И тогда, рискуя сломаться под гнетом тщетности своих усилий, он обрел новую цель в жизни. Он сперва и не сообразил, что это она и есть. Понимание сформировалось медленно, однако помогло Хо-ремму смириться с жизнью, работой и существованием Компьютера Твиссела. Он мирился с язвительной и склочной натурой Старшего Компьютера. Он стоически сносил все выходки гения. Больше всего тягот доставляло ему пристрастие Твиссела к горящим и дымящим цилиндрикам из бумаги и табака — прежде Хоремм никогда и не слышал о подобной привычке, а тем более не сталкивался с этим вредным пристрастием. Он обонял мерзкий дым, кашлял и задыхался, но не жаловался словесно, не позволял себе косых взглядов и лишь изредка давал волю мыслям.
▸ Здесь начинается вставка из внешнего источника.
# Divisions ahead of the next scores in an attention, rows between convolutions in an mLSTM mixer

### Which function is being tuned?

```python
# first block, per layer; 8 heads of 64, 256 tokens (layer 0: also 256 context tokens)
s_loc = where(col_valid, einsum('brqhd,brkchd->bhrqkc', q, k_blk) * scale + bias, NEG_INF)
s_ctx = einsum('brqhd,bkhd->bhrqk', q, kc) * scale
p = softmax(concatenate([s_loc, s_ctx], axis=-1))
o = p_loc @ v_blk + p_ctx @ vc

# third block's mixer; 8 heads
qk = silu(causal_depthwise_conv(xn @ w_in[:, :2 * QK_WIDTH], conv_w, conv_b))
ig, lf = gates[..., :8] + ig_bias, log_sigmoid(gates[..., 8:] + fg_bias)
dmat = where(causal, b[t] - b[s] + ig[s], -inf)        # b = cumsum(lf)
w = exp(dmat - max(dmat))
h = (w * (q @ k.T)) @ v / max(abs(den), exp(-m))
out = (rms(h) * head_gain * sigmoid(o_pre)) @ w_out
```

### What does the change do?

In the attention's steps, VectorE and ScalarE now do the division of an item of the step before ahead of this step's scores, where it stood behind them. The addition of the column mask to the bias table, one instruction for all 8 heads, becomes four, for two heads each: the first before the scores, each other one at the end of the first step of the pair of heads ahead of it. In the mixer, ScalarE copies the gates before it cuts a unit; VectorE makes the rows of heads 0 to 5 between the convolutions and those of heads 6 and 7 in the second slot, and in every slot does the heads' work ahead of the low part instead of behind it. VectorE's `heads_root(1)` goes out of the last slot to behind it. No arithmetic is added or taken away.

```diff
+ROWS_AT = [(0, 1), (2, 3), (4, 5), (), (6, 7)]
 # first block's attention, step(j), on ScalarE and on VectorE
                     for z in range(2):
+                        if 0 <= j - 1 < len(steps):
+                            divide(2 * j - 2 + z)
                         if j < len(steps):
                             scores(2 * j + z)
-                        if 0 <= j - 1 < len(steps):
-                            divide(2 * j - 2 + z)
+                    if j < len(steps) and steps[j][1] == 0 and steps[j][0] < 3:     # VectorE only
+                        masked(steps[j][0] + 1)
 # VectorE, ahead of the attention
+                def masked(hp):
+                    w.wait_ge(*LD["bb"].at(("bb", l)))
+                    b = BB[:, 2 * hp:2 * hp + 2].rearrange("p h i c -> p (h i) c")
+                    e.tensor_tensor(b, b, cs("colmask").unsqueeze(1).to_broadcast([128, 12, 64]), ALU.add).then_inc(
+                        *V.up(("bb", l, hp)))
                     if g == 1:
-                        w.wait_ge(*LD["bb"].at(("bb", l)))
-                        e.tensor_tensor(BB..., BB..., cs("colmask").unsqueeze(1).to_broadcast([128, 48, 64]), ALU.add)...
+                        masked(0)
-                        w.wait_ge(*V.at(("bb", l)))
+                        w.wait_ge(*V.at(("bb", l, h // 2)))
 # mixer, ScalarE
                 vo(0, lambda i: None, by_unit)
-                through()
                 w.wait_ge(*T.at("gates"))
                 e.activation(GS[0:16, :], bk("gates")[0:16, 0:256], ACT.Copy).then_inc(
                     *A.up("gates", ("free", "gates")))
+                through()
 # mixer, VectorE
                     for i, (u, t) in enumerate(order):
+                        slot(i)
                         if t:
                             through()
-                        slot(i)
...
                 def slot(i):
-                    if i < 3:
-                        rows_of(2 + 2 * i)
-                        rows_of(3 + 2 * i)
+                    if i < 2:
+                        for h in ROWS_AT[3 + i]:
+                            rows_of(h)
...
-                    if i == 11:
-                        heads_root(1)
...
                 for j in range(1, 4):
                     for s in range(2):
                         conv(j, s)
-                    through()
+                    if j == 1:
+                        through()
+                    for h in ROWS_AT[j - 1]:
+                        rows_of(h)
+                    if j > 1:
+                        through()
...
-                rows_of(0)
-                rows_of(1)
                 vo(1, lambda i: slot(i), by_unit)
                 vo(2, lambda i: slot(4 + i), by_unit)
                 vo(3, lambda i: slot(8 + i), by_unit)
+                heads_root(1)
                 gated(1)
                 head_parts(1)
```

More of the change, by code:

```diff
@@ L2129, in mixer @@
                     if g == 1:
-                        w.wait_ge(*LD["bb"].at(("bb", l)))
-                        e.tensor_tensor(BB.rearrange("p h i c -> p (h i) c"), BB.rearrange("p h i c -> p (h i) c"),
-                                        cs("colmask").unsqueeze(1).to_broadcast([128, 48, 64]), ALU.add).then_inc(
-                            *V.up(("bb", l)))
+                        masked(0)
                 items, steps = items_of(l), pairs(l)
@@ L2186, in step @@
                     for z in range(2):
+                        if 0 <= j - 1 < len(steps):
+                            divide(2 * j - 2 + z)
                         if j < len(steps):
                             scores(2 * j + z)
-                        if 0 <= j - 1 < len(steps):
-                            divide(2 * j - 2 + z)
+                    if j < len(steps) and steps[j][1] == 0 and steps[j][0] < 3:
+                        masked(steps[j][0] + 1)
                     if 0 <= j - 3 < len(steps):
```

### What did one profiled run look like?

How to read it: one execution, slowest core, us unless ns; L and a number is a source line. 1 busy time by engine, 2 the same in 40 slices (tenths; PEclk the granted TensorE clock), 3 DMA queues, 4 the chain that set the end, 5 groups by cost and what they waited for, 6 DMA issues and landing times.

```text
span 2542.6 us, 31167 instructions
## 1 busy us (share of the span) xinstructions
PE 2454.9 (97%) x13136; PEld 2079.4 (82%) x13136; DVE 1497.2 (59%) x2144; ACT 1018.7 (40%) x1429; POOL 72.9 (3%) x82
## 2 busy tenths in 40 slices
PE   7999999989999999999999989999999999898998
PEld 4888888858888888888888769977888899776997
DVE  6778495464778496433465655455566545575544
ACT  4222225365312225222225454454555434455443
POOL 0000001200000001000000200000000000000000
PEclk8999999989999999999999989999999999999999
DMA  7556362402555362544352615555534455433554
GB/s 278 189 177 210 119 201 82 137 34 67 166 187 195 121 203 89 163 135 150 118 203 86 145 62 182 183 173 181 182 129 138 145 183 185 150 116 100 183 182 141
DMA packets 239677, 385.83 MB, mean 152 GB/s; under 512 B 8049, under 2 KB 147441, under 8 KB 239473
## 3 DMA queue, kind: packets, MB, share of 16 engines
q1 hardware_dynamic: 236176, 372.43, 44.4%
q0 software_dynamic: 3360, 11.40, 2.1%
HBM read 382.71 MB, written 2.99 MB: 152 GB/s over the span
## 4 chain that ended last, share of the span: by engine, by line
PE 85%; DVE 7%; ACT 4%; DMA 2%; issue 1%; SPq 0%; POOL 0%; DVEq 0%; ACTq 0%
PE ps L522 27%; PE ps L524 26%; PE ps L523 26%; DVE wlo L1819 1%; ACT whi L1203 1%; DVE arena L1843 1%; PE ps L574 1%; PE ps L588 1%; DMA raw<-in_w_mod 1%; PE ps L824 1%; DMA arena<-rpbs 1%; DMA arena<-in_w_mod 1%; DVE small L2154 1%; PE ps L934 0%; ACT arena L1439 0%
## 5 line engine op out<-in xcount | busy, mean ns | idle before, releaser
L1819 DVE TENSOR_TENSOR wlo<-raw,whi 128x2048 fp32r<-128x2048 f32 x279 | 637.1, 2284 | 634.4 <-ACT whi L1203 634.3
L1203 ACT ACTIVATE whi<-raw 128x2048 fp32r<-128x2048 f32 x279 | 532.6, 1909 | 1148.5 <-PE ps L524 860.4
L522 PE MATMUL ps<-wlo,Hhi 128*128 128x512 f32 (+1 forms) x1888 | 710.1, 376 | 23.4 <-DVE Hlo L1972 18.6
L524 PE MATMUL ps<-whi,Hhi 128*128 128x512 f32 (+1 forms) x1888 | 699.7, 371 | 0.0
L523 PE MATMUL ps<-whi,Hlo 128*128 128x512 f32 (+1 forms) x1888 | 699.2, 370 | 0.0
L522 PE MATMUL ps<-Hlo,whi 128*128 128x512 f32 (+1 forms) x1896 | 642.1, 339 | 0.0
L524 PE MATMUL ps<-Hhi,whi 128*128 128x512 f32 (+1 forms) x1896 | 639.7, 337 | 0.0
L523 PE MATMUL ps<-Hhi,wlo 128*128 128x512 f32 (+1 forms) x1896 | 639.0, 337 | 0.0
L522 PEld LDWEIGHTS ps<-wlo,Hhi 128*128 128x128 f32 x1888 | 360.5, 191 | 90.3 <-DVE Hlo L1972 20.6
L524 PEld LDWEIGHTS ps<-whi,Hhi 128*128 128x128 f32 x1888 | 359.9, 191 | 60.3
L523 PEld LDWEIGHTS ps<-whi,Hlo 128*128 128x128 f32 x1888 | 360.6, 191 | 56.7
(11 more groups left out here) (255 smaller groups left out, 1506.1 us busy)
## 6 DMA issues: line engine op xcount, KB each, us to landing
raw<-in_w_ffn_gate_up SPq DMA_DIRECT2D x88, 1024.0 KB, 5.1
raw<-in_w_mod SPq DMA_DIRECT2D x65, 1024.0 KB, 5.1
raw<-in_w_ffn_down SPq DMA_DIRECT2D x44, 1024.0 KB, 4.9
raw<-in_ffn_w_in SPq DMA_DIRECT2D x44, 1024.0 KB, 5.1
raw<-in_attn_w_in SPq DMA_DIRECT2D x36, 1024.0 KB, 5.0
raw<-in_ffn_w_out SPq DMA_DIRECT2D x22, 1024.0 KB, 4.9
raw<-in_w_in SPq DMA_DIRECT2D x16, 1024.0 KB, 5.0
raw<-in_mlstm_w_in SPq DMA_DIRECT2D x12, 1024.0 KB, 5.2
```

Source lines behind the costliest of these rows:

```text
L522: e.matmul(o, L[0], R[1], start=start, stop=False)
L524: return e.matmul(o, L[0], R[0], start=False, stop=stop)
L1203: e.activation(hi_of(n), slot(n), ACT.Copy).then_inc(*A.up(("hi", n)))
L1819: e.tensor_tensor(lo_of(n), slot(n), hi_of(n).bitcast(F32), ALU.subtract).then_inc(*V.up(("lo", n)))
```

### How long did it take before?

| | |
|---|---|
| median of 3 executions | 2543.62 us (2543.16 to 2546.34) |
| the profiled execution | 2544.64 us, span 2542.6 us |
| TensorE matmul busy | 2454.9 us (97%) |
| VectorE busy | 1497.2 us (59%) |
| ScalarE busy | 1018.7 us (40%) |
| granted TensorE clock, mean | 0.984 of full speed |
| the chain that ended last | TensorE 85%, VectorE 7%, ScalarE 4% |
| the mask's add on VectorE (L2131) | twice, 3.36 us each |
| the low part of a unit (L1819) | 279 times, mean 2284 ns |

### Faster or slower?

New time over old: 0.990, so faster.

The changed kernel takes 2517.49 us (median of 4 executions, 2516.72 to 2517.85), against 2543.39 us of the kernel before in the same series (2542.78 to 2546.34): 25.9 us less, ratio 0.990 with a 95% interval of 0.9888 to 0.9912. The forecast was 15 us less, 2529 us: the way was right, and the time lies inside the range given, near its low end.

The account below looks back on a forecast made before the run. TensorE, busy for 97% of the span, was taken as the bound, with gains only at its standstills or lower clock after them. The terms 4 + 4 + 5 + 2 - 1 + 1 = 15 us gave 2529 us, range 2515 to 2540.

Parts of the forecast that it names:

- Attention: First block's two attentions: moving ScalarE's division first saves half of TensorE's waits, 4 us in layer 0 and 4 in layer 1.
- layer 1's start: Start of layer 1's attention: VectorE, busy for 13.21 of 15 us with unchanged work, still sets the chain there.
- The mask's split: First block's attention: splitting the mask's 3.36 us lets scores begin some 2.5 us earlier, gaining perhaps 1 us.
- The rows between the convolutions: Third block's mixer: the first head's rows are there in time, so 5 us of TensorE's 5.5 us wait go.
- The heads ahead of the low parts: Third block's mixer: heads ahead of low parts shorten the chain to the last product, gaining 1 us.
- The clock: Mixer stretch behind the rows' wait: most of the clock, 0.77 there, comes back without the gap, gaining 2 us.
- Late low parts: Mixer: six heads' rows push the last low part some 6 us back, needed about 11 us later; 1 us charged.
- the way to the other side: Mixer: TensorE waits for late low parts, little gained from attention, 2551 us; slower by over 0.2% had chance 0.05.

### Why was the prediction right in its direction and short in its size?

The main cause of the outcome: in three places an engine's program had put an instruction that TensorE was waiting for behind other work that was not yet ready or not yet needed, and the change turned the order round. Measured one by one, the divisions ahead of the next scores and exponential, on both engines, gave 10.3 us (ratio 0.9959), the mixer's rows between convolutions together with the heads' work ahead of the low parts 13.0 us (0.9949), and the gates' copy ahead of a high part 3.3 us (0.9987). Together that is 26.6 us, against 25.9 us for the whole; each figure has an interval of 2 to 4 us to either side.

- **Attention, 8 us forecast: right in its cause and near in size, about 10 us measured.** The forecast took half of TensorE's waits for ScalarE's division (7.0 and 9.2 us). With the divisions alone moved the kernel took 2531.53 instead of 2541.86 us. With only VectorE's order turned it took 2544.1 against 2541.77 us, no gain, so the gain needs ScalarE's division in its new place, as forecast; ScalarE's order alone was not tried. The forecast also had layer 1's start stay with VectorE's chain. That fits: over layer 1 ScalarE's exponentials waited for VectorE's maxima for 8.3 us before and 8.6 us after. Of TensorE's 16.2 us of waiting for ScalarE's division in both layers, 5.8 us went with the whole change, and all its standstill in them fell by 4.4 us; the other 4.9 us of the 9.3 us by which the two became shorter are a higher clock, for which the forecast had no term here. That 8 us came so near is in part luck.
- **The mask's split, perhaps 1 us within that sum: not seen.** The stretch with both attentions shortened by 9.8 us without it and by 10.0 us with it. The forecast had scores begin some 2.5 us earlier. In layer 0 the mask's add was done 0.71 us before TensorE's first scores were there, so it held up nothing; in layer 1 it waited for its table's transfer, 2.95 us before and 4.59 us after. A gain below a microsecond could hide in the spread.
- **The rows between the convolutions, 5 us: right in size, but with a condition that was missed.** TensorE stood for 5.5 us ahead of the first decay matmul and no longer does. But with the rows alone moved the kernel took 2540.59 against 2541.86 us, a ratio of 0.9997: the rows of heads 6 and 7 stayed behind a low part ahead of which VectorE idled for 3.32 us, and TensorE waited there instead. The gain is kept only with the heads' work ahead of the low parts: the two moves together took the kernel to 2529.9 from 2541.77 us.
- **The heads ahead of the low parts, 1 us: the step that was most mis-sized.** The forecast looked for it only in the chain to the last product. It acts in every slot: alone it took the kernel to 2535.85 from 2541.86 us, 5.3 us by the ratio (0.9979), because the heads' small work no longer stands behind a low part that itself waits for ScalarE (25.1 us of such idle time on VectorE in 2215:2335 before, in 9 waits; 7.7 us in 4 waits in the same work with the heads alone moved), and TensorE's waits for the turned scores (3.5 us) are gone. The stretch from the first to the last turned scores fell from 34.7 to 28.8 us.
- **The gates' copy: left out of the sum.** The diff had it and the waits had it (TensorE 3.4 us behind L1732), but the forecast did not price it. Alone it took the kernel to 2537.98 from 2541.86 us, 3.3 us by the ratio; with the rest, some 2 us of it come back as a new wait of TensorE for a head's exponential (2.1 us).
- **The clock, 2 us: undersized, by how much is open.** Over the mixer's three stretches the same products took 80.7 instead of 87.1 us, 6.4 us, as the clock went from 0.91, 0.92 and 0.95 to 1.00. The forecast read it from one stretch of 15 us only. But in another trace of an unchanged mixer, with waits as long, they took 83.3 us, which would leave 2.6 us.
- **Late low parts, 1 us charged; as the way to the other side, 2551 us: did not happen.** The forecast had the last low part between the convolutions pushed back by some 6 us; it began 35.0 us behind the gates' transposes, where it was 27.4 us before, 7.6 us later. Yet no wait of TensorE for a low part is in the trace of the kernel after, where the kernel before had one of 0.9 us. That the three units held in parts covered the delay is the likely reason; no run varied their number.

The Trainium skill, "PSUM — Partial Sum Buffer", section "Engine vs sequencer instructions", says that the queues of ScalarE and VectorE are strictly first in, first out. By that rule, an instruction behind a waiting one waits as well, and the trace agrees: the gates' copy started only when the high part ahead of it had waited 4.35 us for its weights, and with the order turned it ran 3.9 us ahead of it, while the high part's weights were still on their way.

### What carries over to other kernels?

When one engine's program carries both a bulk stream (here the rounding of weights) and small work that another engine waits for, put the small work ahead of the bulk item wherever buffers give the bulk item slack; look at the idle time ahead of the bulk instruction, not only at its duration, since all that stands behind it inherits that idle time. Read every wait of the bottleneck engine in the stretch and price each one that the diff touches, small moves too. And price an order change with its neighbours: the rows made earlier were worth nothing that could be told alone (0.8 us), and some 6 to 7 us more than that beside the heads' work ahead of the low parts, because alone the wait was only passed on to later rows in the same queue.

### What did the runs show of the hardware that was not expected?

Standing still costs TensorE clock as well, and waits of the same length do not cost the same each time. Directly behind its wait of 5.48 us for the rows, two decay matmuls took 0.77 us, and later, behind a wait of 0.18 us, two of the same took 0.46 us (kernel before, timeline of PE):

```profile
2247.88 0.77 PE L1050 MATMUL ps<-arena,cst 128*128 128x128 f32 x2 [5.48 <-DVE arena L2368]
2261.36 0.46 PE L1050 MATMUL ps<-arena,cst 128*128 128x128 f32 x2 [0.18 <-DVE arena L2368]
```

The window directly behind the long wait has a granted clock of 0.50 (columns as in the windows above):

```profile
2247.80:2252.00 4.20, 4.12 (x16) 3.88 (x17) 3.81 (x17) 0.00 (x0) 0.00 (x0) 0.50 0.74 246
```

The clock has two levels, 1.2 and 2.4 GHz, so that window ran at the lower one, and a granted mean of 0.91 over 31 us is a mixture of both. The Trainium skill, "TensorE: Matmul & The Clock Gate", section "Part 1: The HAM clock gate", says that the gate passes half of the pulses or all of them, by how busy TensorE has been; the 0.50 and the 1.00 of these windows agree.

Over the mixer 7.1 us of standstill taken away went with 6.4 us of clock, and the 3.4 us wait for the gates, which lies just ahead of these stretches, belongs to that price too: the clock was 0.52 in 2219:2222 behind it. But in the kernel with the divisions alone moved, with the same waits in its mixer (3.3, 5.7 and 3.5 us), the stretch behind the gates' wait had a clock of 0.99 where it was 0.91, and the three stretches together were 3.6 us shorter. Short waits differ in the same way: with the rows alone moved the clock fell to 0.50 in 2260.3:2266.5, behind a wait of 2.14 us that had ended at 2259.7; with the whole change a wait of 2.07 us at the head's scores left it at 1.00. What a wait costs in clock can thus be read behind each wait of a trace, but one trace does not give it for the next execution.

И все это ради великого проекта Твиссела.
Сегодня, в этот самый день, когда он возвращался из вылазки в 2456-е, проект должен увенчаться триумфом.
Это должно было свершиться сегодня, с прибытием юноши по имени Бринсли Шеридан Купер, которого Хоремм лично идентифицировал и выследил среди квинтиллиона вероятностей, действуя с энтузиазмом, превосходящим обычное служебное рвение и граничащим с пламенной страстью.
6
На обратном пути из 2781-го Купер притих. Его слегка подташнивало. Космопорт бурлил жизнью. Теперь там никого не было. Это не обязательно значило, что все те люди перестали существовать. Они где-то в других местах, с иными жизнями, иными воспоминаниями, и если кто-нибудь растворился в небытии, то на смену им пришли новые.
Он твердил себе, что так будет лучше. Так лучше.
«Чайник» мчался в низовремя, скользя среди столетий. Когда капсула наконец остановилась, и они вышли назад в 575-е, старый Компьютер наморщил лоб горизонтальными складками до самых бровей и вопросил:
— Тебе нехорошо, мальчик мой?
— Нет, сэр, — не слишком убедительно пробормотал Купер, — со мной все в порядке.
— Тогда пройдем ко мне в кабинет, — сказал Твиссел.
Они направились туда. Встречные уступали дорогу, группы расступались, слышались приветствия, но Твиссел ни с кем не здоровался в ответ. Купер пристыженно потупился и поспешил за ним, стараясь не отставать.